Les dernières projections budgétaires de long terme du Congressional Budget Office ont révélé que le déficit américain pourrait se creuser de près de 1 400 milliards de dollars supplémentaires à horizon dix ans, comparativement aux dernières projections datant de janvier 2025. Il pourrait ainsi atteindre 6,7% du PIB en 2036, bien au-dessus de sa moyenne de long terme estimée à 3,8%.
Du côté de la politique monétaire, les propos de plusieurs dirigeants des réserves fédérales régionales convergent pour signaler l’absence d’urgence à réduire le taux directeur, étayant l’hypothèse d’une pause prolongée dans l’assouplissement monétaire entamé l’an dernier. Toutefois, si la nomination de Kevin Warsh comme successeur de Jerome Powell est confirmée en mai prochain, la question d’une reprise de la baisse des taux pourrait se poser de manière plus aigüe.
En Chine, l’indice des prix à la consommation a augmenté de 0,2% sur un an au mois de janvier, en net ralentissement par rapport à décembre (+0,8%). Ce repli s’explique essentiellement par un effet de base et une baisse plus marquée du prix de l’énergie. En parallèle, l’indice des prix à la production a reculé de 1,4% sur un an, après une baisse de 1,9%, confirmant une tendance déflationniste qui continue de peser sur les bénéfices des entreprises industrielles, conséquence de l’insuffisance chronique de demande intérieure.

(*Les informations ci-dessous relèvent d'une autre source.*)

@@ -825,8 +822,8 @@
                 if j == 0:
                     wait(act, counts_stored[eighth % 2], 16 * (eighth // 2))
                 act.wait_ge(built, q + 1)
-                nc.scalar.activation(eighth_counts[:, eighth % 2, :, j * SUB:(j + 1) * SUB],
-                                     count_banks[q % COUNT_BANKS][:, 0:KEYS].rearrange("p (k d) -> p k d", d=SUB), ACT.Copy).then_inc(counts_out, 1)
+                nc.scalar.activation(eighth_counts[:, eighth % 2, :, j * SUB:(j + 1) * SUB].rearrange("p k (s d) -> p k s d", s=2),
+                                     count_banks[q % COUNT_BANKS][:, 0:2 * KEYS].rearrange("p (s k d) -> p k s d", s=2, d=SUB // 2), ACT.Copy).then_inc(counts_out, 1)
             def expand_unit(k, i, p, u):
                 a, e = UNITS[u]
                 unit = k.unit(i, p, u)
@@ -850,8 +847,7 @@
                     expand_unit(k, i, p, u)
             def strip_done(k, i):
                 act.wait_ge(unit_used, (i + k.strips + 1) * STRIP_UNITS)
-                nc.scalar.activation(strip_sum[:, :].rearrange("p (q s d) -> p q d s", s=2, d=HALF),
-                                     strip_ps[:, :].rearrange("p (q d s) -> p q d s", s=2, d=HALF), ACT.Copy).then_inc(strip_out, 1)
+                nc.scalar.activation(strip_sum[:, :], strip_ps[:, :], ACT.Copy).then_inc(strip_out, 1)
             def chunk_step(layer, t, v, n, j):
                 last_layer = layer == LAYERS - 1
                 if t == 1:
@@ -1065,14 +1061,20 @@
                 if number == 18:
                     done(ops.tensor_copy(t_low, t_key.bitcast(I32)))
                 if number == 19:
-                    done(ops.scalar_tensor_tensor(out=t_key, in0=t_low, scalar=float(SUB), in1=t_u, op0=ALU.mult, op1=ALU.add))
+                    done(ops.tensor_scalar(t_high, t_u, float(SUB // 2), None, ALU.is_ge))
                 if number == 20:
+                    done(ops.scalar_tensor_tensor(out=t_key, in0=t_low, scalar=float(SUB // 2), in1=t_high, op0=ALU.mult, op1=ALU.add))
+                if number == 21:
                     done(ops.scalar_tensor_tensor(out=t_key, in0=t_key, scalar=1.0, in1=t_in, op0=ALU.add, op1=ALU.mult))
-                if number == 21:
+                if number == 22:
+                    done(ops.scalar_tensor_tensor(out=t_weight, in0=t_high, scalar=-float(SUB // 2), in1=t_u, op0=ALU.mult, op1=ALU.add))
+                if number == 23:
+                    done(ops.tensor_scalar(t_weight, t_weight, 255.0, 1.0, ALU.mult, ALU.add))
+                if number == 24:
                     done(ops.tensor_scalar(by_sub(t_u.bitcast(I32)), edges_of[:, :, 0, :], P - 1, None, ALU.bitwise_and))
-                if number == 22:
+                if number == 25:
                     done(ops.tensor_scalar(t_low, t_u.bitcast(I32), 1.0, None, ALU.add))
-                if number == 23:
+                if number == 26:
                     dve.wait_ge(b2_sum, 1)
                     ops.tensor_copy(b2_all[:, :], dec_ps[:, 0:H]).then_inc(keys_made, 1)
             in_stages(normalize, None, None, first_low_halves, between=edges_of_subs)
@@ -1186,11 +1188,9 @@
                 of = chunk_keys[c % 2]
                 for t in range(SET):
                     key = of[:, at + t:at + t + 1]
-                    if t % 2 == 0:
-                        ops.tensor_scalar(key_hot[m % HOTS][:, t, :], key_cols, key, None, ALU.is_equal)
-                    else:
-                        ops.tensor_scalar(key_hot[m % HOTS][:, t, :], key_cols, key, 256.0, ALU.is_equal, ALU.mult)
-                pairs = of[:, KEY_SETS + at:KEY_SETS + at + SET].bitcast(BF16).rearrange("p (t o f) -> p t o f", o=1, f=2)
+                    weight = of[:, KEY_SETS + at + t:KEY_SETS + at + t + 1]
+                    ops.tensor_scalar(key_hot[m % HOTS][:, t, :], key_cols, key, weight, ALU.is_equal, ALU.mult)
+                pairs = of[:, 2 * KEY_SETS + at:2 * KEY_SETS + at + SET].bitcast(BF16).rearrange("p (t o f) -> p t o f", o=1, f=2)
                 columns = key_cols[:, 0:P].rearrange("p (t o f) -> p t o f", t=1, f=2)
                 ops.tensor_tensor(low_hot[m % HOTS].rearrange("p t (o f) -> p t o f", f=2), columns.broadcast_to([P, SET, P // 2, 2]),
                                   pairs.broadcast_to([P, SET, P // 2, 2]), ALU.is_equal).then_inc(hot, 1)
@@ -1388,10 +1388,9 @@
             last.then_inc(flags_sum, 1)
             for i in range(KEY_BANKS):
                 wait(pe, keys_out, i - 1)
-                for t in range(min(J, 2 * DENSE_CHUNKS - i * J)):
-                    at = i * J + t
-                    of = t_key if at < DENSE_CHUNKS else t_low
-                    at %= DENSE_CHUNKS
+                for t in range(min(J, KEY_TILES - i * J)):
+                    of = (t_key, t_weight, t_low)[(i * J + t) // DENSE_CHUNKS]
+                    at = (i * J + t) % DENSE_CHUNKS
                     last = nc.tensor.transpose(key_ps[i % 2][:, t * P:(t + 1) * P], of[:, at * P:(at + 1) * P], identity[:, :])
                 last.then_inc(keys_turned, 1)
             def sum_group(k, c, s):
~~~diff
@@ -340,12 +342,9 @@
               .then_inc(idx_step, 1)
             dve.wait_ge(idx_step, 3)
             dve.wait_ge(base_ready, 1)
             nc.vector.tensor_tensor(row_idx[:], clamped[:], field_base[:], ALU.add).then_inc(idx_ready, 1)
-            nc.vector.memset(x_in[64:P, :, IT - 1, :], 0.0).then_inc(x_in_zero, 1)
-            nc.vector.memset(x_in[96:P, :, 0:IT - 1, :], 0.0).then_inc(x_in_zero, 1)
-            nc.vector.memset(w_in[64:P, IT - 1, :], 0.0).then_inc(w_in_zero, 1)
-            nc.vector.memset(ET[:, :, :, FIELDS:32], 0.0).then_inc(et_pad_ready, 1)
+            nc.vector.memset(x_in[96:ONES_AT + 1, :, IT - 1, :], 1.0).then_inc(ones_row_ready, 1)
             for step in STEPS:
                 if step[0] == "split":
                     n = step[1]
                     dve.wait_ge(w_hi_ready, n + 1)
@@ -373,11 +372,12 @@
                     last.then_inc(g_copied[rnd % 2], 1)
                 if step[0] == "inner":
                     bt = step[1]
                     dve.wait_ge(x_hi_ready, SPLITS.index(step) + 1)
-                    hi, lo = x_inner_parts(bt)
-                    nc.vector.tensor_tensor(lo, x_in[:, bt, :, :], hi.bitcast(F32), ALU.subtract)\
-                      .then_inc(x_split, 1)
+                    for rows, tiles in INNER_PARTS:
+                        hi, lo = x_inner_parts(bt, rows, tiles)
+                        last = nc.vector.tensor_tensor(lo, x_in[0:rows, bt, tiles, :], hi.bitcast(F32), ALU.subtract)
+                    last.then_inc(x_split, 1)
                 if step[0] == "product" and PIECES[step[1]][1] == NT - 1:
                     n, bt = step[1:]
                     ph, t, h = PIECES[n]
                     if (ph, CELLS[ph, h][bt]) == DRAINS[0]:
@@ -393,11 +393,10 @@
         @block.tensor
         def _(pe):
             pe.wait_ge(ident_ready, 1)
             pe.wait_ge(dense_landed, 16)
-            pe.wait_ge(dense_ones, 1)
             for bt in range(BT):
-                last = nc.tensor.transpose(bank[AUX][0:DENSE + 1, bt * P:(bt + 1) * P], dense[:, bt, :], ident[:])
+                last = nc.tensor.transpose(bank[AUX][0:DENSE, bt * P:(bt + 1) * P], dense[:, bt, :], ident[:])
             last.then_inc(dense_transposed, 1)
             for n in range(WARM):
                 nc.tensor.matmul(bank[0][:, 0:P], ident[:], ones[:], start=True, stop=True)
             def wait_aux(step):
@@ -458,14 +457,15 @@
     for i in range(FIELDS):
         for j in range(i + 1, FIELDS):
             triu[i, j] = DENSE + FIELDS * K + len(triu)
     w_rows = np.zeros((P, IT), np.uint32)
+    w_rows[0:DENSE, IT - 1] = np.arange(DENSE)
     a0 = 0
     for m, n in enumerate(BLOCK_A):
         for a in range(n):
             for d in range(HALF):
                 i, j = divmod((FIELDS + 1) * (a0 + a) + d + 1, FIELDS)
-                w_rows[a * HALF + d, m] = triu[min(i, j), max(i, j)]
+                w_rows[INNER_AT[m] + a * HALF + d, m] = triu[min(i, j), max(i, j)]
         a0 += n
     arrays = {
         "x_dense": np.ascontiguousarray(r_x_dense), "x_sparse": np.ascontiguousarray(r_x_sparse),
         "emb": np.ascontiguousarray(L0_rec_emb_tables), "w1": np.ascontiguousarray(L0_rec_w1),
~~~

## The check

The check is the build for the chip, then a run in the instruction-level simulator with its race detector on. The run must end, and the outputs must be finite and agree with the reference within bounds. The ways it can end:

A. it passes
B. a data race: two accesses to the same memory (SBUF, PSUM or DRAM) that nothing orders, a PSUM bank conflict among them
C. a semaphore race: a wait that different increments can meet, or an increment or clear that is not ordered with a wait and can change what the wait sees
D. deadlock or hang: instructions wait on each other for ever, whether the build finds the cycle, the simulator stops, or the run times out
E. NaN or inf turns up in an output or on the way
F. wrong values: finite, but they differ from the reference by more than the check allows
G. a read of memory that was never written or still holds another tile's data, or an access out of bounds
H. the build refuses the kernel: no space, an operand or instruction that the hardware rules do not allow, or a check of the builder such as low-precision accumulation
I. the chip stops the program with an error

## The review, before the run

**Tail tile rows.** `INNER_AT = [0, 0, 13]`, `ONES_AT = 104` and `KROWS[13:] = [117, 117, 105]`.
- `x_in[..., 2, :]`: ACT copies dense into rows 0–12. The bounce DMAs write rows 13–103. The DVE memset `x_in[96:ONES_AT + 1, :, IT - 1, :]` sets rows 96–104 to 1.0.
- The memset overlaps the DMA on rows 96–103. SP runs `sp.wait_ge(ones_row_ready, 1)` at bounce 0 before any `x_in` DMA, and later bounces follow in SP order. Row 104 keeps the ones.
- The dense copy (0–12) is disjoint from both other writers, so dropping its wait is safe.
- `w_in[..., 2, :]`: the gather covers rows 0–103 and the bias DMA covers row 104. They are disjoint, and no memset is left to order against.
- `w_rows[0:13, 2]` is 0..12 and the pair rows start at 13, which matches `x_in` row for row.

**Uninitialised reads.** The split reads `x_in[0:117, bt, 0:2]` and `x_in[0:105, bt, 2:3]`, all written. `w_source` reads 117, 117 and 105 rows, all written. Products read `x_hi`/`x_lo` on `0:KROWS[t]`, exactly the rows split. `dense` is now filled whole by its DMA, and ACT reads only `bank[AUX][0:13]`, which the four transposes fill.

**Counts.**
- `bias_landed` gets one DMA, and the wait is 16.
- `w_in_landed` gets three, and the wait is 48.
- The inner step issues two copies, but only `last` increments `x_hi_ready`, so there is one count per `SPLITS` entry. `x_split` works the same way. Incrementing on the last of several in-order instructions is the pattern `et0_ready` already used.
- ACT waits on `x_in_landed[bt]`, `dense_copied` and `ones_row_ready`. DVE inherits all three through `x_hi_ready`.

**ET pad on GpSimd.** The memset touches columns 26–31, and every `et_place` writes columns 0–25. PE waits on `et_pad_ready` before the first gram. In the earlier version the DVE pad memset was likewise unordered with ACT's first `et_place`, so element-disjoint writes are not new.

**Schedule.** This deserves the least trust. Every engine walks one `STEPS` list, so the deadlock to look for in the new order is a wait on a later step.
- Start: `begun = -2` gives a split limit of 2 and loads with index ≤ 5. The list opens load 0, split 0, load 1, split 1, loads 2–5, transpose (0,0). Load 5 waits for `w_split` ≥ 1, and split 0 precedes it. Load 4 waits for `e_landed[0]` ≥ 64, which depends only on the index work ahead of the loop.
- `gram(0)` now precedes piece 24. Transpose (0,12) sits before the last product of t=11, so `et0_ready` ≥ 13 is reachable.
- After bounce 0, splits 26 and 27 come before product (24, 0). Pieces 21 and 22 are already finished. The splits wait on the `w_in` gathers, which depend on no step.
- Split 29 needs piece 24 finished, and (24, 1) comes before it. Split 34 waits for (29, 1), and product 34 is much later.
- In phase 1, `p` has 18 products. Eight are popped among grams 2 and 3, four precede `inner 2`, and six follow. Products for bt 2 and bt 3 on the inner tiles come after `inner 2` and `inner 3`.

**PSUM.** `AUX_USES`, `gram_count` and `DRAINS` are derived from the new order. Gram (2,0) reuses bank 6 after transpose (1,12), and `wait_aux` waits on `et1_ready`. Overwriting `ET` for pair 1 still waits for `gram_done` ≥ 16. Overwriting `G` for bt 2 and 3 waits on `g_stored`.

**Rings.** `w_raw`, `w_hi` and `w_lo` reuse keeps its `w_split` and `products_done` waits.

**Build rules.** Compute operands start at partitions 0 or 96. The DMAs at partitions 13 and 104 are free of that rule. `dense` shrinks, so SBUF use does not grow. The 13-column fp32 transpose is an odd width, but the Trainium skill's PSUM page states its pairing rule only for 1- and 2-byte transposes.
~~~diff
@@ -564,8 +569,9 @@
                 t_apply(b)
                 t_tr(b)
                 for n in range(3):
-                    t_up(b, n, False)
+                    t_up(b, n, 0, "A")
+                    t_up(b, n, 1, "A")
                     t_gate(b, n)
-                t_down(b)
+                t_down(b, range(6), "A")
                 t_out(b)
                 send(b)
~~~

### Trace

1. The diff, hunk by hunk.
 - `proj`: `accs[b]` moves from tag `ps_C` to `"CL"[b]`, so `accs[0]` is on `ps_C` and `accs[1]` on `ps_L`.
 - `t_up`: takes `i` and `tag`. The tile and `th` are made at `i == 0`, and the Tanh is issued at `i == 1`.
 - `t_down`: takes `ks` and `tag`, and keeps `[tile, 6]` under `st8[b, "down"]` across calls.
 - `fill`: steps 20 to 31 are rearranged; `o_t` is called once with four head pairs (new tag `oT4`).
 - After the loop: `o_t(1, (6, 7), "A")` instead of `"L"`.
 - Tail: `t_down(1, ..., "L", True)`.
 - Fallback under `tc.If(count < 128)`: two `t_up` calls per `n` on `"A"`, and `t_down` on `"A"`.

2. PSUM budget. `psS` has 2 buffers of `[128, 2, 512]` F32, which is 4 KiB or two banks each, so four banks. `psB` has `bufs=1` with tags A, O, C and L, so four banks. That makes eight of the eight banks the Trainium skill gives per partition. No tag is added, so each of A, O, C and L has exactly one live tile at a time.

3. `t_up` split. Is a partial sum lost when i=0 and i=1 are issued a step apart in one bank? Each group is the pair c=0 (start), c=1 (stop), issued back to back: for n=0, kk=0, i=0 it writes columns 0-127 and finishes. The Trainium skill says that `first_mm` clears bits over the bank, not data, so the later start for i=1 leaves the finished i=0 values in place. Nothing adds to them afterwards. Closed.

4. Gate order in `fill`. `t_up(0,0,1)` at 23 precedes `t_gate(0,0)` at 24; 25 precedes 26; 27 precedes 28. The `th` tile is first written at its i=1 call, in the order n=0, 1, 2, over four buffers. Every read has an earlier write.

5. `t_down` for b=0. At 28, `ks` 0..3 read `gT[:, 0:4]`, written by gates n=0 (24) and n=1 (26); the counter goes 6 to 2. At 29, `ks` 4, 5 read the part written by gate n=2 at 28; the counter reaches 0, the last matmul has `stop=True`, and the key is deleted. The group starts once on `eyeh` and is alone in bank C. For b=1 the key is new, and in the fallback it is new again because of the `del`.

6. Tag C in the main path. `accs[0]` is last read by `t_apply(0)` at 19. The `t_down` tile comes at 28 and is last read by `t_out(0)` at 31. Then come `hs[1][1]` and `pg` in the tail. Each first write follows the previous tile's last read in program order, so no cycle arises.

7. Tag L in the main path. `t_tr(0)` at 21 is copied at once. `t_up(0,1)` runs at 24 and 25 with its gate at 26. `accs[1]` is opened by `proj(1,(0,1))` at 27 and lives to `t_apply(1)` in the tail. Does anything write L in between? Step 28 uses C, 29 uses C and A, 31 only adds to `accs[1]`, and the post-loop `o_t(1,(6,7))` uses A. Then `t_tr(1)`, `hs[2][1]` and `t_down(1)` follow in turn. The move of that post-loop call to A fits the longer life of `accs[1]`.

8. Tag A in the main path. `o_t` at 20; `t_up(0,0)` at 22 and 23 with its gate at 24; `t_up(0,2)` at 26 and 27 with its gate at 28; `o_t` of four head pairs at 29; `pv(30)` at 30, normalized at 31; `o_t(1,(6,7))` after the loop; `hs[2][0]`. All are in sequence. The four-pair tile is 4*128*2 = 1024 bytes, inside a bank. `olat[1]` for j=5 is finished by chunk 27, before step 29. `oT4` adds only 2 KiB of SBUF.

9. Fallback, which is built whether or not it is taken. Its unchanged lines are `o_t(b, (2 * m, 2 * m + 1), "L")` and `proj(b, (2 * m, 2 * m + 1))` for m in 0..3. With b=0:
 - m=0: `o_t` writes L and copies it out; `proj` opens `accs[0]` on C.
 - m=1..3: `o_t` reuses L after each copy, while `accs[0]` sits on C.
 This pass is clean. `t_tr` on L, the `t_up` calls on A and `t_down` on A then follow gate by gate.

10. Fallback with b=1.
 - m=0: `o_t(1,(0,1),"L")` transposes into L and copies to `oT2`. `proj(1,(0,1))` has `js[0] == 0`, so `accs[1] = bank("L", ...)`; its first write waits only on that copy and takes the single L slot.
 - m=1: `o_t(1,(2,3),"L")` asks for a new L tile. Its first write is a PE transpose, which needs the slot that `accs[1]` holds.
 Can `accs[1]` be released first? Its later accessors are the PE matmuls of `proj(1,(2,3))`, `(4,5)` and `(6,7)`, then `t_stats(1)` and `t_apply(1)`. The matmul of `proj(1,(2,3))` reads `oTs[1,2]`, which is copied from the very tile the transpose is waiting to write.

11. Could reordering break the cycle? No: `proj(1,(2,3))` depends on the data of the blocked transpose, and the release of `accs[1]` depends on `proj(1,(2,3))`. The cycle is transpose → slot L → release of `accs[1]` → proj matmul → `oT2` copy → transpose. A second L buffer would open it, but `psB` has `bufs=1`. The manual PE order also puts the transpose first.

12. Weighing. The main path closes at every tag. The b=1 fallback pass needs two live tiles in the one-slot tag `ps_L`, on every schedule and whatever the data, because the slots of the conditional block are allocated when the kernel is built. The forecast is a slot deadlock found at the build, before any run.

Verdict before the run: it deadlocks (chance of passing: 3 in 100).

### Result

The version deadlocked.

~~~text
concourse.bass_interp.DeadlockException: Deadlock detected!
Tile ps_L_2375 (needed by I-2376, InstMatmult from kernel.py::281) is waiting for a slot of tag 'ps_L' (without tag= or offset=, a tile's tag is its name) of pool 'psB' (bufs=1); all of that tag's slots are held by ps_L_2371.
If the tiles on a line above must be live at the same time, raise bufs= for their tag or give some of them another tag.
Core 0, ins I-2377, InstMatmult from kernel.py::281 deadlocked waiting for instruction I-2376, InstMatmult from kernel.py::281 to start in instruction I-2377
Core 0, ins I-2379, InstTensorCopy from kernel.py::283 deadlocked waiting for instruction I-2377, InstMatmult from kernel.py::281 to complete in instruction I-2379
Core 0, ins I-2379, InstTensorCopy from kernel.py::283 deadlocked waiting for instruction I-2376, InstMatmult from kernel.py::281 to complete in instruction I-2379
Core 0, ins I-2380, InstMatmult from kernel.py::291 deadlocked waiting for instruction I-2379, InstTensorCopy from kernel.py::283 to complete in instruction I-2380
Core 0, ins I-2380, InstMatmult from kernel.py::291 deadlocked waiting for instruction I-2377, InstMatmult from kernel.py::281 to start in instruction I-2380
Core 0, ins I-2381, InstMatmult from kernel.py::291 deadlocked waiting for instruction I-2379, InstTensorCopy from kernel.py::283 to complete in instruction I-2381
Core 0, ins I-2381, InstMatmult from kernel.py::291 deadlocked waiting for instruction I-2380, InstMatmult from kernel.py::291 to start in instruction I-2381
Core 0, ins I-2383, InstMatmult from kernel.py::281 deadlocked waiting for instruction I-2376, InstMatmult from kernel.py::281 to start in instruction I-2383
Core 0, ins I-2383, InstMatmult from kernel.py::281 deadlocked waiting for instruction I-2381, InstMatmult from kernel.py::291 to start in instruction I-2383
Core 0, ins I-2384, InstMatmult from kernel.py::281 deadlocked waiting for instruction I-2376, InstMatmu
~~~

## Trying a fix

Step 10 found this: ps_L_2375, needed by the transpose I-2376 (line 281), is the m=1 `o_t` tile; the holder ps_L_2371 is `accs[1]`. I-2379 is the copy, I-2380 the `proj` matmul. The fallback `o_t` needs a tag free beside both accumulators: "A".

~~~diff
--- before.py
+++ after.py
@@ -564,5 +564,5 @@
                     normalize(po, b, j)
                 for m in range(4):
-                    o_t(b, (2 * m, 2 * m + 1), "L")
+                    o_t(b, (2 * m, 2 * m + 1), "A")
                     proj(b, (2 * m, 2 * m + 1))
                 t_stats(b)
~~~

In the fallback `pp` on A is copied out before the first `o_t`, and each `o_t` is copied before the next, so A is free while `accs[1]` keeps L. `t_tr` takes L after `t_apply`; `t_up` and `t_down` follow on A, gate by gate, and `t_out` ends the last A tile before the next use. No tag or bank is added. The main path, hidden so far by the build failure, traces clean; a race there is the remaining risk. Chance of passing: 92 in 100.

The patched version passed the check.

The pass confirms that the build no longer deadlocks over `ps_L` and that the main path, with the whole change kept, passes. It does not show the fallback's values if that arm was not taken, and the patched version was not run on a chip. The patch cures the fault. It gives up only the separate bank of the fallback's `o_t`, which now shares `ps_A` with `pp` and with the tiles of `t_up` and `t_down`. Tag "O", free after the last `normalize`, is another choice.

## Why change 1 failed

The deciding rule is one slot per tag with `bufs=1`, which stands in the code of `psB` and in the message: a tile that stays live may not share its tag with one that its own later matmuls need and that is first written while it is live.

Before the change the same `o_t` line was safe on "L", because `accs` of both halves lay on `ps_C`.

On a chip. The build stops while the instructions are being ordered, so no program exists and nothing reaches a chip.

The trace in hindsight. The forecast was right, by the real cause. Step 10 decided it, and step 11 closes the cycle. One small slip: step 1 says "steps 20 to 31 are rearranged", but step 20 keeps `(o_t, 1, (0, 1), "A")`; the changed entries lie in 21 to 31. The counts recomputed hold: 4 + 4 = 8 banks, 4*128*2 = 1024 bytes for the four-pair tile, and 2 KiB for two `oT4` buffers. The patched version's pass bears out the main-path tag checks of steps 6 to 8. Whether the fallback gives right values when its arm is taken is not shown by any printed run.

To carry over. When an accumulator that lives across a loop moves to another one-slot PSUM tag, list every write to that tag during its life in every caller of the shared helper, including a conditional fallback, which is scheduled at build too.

En Europe, l’Allemagne semble montrer quelques signes, toujours très modestes, des effets de la relance budgétaire. Les déboursements de fonds publics liés au fonds d’infrastructures et à la neutralité climatique ont atteint 37,8 milliards d’euros en janvier, suscitant un regain de commandes industrielles, principalement militaires, tandis que la production industrielle dans son ensemble demeure lestée par le secteur automobile. Lors d’une réunion informelle en Belgique sur la revitalisation de la compétitivité européenne face à la concurrence américaine et chinoise, les dirigeants européens se sont accordés sur l'urgence, mais divergent sur la stratégie. La simplification administrative ou l’utilisation de fonds publics pour investir dans des secteurs prioritaires semblent susciter une assez large adhésion, mais de nombreux désaccords subsistent, notamment sur le recours éventuel à des emprunts communs ou sur l’instauration d’une préférence européenne dans les secteurs stratégiques.
Les marchés actions mondiaux ont évolué en ordre dispersé la semaine dernière, l’Euro Stoxx 50 enregistrant une hausse de 0,2%, tandis que le S&P 500 a perdu 1,4%. Sur les marchés obligataires, les rendements des taux souverains allemand et américain à dix ans ont reculé d’environ 8 points de base. En parallèle, les spreads français, italien et espagnol face au Bund allemand sont restés inchangés. La devise européenne s’est de nouveau appréciée face au dollar (+0,4%). Enfin, le prix du baril de pétrole en mer du Nord a baissé de 0,6%. L’inquiétude liée à un éventuel conflit entre les États-Unis et l’Iran semble moins prégnante sur les marchés. Le département du Trésor américain a, en outre, délivré une licence facilitant l’exploration et la production de pétrole et de gaz au Venezuela, une mesure qui pourrait contribuer à augmenter de près de 20% la production de pétrole brut vénézuélienne selon l’IEA.